FIG. 1 is a sectional view of an essential part of a semiconductor device for explaining an embodiment of the present invention, FIG. 2 is an equivalent circuit diagram of FIG. 1, and FIG. 3 is an embodiment of the present invention. FIG. 4 is a relational diagram between the semiconductor substrate temperature and the number of crystal defects for explaining an example, FIG. 4 is a relational diagram between the semiconductor substrate temperature and lifetime for explaining one embodiment of the present invention, and FIG. FIG. 6 to FIG. 11 are views showing the relationship between the impurity concentration in a semiconductor substrate and the number of crystal defects in the semiconductor substrate for explaining an embodiment of the present invention, and FIGS. FIG. 6 is a cross-sectional view of a main portion of the semiconductor device in each manufacturing step for performing In the figure, 1 ... Semiconductor substrate, 2, 4, 8 ... Insulating film, 3 ... Channel stopper region, 5 ... Capacitance electrode, 6 ... Gate electrode,
7 ... Semiconductor region, 9 ... Connection hole, 10 ... Bit line.

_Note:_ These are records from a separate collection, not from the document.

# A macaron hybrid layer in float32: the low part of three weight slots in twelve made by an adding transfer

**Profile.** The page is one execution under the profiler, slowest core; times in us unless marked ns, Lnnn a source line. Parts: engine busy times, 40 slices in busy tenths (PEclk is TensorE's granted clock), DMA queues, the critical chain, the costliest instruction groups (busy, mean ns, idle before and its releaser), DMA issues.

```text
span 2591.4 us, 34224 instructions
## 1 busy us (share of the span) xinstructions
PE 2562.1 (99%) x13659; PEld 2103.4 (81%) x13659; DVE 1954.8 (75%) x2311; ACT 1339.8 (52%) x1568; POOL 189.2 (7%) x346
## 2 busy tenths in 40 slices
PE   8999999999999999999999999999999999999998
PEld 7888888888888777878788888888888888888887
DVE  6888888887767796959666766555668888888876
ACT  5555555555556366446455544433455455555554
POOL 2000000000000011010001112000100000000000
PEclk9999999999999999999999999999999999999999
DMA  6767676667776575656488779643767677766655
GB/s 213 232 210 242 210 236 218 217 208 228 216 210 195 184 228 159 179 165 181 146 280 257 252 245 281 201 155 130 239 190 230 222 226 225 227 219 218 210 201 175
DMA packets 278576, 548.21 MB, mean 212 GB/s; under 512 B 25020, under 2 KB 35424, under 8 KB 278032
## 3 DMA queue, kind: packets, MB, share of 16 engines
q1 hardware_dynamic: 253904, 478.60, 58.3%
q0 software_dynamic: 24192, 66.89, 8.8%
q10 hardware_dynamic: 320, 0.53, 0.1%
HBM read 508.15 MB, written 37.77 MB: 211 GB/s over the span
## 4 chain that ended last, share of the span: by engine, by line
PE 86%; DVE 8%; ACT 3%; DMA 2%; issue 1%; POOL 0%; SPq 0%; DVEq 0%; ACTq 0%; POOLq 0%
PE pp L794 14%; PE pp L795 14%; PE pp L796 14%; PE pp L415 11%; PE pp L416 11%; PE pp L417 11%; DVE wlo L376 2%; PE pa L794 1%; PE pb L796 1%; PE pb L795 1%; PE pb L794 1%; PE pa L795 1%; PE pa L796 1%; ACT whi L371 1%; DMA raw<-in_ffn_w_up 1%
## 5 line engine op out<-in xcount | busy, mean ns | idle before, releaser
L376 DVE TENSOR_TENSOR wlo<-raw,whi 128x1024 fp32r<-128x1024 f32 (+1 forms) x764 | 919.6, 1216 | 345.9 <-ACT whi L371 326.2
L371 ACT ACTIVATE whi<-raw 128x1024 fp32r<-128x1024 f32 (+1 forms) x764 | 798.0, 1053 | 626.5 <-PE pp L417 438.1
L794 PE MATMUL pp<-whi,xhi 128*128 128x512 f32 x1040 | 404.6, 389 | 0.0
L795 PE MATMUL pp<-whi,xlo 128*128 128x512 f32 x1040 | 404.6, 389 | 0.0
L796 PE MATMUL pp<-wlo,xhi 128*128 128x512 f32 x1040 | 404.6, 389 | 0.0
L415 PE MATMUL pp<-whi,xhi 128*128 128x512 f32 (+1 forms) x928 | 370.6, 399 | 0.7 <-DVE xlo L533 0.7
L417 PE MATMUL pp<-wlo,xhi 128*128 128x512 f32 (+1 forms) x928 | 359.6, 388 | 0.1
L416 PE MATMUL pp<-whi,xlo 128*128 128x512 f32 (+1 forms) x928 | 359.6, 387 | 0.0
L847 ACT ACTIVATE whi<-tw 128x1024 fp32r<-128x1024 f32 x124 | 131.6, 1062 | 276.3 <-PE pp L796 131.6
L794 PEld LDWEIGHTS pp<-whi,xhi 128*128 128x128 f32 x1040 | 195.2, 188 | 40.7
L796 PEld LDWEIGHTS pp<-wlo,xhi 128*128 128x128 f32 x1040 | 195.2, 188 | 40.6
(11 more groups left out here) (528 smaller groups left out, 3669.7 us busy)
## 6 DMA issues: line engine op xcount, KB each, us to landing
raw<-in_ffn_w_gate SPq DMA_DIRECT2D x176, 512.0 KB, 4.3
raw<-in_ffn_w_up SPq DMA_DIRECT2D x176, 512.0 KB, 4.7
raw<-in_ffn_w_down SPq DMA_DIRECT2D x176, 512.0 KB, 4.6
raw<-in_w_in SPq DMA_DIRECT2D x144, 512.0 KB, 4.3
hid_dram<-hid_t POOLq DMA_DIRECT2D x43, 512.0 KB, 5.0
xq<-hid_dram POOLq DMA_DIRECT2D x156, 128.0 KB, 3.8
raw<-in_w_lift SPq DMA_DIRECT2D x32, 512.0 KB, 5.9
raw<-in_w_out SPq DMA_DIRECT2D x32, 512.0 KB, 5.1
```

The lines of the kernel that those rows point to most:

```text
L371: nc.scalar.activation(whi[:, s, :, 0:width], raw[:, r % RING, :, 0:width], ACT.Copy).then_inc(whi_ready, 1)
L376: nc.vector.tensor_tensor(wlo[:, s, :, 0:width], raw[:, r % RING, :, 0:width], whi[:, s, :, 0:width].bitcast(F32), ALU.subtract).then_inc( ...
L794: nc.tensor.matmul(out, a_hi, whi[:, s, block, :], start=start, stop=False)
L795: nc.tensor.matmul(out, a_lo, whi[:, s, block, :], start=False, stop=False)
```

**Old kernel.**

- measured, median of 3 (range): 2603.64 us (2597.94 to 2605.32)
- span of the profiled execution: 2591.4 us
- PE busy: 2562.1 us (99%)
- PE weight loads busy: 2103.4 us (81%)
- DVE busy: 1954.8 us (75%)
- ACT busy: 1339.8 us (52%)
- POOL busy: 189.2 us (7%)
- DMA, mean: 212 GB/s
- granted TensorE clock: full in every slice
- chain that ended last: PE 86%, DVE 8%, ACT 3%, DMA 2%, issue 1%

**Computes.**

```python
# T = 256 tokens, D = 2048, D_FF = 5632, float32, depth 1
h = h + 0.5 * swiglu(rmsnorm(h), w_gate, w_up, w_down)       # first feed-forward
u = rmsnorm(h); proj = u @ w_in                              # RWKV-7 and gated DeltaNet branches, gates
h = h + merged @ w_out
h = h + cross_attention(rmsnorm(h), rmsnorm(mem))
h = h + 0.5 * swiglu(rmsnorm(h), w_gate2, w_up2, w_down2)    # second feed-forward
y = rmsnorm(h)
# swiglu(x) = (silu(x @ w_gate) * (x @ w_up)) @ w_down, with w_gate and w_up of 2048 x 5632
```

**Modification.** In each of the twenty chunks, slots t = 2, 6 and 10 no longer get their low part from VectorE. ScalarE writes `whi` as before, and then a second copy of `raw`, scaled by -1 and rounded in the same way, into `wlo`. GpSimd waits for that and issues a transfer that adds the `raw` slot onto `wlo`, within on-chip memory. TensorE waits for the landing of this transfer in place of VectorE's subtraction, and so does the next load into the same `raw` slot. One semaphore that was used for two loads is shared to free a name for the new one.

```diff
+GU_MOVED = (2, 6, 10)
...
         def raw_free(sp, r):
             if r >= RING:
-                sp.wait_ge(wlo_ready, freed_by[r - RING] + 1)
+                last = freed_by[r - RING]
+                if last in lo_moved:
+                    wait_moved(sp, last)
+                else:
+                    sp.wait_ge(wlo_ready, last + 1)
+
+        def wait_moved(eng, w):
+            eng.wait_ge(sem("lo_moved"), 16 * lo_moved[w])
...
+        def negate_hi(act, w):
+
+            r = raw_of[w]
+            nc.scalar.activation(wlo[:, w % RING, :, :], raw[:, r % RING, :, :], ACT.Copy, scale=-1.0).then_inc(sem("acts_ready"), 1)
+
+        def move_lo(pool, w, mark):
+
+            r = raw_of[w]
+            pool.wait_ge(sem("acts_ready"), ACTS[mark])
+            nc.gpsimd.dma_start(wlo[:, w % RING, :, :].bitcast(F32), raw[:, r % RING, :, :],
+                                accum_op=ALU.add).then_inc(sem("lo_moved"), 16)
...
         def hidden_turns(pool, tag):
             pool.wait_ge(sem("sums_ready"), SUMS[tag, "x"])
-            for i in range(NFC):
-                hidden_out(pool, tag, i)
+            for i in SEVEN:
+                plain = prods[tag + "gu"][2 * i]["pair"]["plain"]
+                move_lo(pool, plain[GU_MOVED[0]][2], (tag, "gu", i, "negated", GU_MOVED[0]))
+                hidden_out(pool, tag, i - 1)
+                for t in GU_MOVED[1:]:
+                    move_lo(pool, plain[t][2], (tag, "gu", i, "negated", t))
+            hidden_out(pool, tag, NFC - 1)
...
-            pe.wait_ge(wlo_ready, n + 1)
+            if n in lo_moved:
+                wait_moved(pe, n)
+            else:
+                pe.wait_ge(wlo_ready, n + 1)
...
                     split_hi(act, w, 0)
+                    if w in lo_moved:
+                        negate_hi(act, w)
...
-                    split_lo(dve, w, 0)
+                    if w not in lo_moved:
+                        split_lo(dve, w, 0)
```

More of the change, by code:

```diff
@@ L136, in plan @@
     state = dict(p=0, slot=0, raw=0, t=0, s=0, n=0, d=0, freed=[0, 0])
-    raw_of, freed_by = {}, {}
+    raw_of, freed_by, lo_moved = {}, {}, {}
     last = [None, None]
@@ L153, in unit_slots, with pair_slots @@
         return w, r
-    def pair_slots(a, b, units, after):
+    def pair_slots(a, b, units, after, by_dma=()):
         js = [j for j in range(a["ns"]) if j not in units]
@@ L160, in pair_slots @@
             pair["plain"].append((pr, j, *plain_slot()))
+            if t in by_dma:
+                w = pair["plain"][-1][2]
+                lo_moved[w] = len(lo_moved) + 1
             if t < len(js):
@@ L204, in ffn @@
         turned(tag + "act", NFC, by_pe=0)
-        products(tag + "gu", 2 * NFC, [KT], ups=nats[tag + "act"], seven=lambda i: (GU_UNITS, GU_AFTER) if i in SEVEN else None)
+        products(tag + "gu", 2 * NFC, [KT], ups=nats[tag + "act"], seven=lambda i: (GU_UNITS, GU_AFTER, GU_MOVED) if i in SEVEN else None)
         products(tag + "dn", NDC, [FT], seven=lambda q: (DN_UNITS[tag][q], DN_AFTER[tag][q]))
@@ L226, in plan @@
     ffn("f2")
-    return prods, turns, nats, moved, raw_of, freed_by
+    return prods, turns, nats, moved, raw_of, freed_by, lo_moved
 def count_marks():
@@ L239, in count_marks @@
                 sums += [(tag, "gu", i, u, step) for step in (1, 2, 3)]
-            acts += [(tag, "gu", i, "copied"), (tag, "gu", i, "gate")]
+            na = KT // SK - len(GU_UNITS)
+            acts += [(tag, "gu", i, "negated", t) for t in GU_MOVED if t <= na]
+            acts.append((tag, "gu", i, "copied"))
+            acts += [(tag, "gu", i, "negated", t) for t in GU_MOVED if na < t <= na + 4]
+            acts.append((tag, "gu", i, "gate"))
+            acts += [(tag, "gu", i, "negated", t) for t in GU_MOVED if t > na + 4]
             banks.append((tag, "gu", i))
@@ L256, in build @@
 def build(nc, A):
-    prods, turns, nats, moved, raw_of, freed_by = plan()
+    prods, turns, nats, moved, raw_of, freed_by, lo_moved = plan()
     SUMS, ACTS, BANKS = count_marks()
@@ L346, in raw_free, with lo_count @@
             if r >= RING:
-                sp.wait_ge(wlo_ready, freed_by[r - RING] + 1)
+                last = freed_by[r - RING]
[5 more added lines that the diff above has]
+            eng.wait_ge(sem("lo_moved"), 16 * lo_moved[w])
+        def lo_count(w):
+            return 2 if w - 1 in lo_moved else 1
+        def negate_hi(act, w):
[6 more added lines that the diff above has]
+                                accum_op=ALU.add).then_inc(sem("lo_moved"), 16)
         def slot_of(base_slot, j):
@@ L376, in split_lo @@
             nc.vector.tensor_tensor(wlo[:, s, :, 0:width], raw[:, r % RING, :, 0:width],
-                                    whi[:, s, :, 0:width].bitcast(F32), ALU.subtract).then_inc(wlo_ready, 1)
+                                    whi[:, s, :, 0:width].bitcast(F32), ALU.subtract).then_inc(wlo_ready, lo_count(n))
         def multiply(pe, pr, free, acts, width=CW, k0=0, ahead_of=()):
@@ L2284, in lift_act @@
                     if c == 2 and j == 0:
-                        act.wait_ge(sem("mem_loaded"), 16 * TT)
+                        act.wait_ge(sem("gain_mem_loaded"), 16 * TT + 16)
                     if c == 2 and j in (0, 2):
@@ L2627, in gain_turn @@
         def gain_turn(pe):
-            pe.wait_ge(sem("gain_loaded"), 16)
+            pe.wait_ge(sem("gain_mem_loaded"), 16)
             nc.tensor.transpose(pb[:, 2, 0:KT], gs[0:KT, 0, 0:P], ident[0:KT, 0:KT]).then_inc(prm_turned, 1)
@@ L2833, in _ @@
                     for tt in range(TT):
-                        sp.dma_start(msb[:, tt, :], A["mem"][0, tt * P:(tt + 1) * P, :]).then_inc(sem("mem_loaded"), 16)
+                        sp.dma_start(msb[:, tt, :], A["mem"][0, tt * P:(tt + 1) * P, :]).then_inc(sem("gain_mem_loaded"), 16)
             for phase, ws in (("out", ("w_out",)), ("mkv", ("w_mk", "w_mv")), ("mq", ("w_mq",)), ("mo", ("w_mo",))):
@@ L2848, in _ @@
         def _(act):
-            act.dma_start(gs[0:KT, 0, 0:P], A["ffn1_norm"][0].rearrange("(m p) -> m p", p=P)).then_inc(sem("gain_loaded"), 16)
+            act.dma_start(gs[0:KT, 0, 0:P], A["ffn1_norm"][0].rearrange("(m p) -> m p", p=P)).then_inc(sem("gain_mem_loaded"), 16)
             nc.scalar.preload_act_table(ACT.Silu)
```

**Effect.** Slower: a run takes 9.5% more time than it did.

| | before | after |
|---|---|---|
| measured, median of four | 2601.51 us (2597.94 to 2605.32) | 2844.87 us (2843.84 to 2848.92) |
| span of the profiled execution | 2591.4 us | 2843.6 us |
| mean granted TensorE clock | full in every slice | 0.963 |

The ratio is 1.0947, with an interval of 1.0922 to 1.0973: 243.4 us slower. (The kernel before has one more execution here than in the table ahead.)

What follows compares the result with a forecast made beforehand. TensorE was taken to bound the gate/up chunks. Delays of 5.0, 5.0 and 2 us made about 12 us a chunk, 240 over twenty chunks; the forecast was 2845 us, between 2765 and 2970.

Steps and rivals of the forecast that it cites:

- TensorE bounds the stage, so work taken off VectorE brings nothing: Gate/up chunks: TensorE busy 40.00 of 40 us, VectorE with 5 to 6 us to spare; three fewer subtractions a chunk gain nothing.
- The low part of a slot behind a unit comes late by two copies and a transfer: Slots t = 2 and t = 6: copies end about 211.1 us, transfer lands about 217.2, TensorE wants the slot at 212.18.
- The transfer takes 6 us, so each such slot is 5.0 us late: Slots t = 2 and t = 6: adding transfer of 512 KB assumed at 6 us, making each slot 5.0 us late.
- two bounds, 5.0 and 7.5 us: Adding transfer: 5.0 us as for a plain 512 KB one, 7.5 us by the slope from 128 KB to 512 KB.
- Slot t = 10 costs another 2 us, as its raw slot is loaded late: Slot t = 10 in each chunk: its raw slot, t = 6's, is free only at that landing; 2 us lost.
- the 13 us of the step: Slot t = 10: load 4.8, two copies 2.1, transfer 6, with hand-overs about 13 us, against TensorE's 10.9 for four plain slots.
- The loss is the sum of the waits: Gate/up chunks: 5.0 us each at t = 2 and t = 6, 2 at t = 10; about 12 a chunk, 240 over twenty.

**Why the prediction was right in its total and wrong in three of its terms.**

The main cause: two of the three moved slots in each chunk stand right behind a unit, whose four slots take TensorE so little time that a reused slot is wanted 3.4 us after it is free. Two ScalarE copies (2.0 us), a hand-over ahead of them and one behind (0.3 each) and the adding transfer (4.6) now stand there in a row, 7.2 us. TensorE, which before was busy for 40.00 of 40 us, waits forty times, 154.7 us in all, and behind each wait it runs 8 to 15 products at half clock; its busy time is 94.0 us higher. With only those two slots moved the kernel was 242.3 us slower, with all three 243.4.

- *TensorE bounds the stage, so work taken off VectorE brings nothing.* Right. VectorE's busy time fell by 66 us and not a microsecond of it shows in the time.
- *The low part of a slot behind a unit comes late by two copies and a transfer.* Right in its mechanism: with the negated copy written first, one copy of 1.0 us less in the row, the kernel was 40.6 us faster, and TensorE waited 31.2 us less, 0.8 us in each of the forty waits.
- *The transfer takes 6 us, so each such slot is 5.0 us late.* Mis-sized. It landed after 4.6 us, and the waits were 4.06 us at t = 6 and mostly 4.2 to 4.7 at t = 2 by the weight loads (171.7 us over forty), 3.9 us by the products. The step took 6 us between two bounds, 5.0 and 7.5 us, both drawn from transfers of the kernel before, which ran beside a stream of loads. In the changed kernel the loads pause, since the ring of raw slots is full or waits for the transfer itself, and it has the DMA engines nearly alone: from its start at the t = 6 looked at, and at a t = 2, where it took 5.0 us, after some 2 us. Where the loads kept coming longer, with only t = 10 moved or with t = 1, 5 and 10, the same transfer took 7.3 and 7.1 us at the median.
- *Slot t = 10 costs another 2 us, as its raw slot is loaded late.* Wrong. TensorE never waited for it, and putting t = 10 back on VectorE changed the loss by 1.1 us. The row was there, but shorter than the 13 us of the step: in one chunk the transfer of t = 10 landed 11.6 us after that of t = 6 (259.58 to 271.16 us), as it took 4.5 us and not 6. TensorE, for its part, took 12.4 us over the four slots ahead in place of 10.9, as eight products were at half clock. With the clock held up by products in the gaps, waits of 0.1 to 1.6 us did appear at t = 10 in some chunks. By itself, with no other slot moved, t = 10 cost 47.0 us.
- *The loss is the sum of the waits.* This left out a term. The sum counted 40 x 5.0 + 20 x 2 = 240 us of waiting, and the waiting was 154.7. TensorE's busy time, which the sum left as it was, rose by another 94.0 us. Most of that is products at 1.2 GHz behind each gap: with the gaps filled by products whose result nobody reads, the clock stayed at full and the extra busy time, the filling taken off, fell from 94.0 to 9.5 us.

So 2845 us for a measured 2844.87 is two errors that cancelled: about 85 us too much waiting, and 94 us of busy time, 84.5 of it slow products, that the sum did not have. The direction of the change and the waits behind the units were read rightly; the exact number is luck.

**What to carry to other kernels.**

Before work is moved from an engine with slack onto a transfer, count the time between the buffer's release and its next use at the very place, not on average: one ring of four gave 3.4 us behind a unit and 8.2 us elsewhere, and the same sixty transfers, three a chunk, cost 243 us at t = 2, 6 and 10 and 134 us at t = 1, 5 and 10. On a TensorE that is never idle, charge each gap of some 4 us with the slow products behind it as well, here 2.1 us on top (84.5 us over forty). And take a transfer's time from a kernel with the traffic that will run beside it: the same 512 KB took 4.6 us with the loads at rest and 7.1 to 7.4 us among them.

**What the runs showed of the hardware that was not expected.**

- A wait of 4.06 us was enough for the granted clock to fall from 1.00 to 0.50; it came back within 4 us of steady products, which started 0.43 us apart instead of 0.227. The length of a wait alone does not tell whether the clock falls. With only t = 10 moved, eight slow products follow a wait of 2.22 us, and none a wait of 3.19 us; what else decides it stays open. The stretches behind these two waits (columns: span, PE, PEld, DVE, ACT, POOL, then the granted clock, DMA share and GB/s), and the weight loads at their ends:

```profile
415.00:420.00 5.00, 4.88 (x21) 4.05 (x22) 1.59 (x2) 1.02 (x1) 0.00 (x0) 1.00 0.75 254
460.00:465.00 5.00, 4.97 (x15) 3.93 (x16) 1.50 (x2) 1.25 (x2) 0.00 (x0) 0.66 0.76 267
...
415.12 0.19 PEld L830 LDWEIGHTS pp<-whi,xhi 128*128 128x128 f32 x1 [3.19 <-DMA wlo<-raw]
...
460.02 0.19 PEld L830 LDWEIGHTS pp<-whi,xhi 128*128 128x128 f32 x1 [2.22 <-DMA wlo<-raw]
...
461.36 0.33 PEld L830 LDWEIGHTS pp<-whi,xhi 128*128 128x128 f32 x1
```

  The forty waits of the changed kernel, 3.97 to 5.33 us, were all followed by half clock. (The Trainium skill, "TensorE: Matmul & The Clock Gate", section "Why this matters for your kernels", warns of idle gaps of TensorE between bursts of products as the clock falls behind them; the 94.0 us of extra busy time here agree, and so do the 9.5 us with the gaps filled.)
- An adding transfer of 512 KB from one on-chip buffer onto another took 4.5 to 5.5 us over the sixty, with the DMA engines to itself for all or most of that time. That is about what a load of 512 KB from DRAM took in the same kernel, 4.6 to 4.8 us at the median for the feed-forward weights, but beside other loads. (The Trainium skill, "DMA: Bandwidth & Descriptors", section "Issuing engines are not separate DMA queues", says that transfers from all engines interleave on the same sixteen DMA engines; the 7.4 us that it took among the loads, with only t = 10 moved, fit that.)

 ─────────────────────────────────────────────────── ─── Continuation of front page (56) Reference JP-A-56-93367 (JP, A) JP-A-57-107074 (JP, A) JP-A-57-90973 (JP, A) JP-A-57- 194581 (JP, A)

Claims (2)

[Claims] 1. A MI on a part of a main surface of a first semiconductor of a first conductivity type.
The first region serving as the source region or the drain region of the SFET
A second semiconductor region of a second conductivity type having a conductivity type opposite to the conductivity type, and an information storage part electrically connected to the second semiconductor region in the other part of the main surface of the first semiconductor, The MIS
A method of manufacturing a semiconductor device comprising a memory cell with an FET and an information storage unit, wherein a part of the main surface of the first semiconductor is heated to a temperature of 100 ° C. or higher. The second conductivity type second impurity of the second conductivity type is introduced by ion-implanting the second conductivity type impurity and then heat-treated so that the crystal defect density is 1 × 10 ² / cm ² or more.
A method of manufacturing a semiconductor device, comprising forming a semiconductor region. 2. The method of manufacturing a semiconductor device according to claim 1, wherein the memory cell is a DRAM memory cell.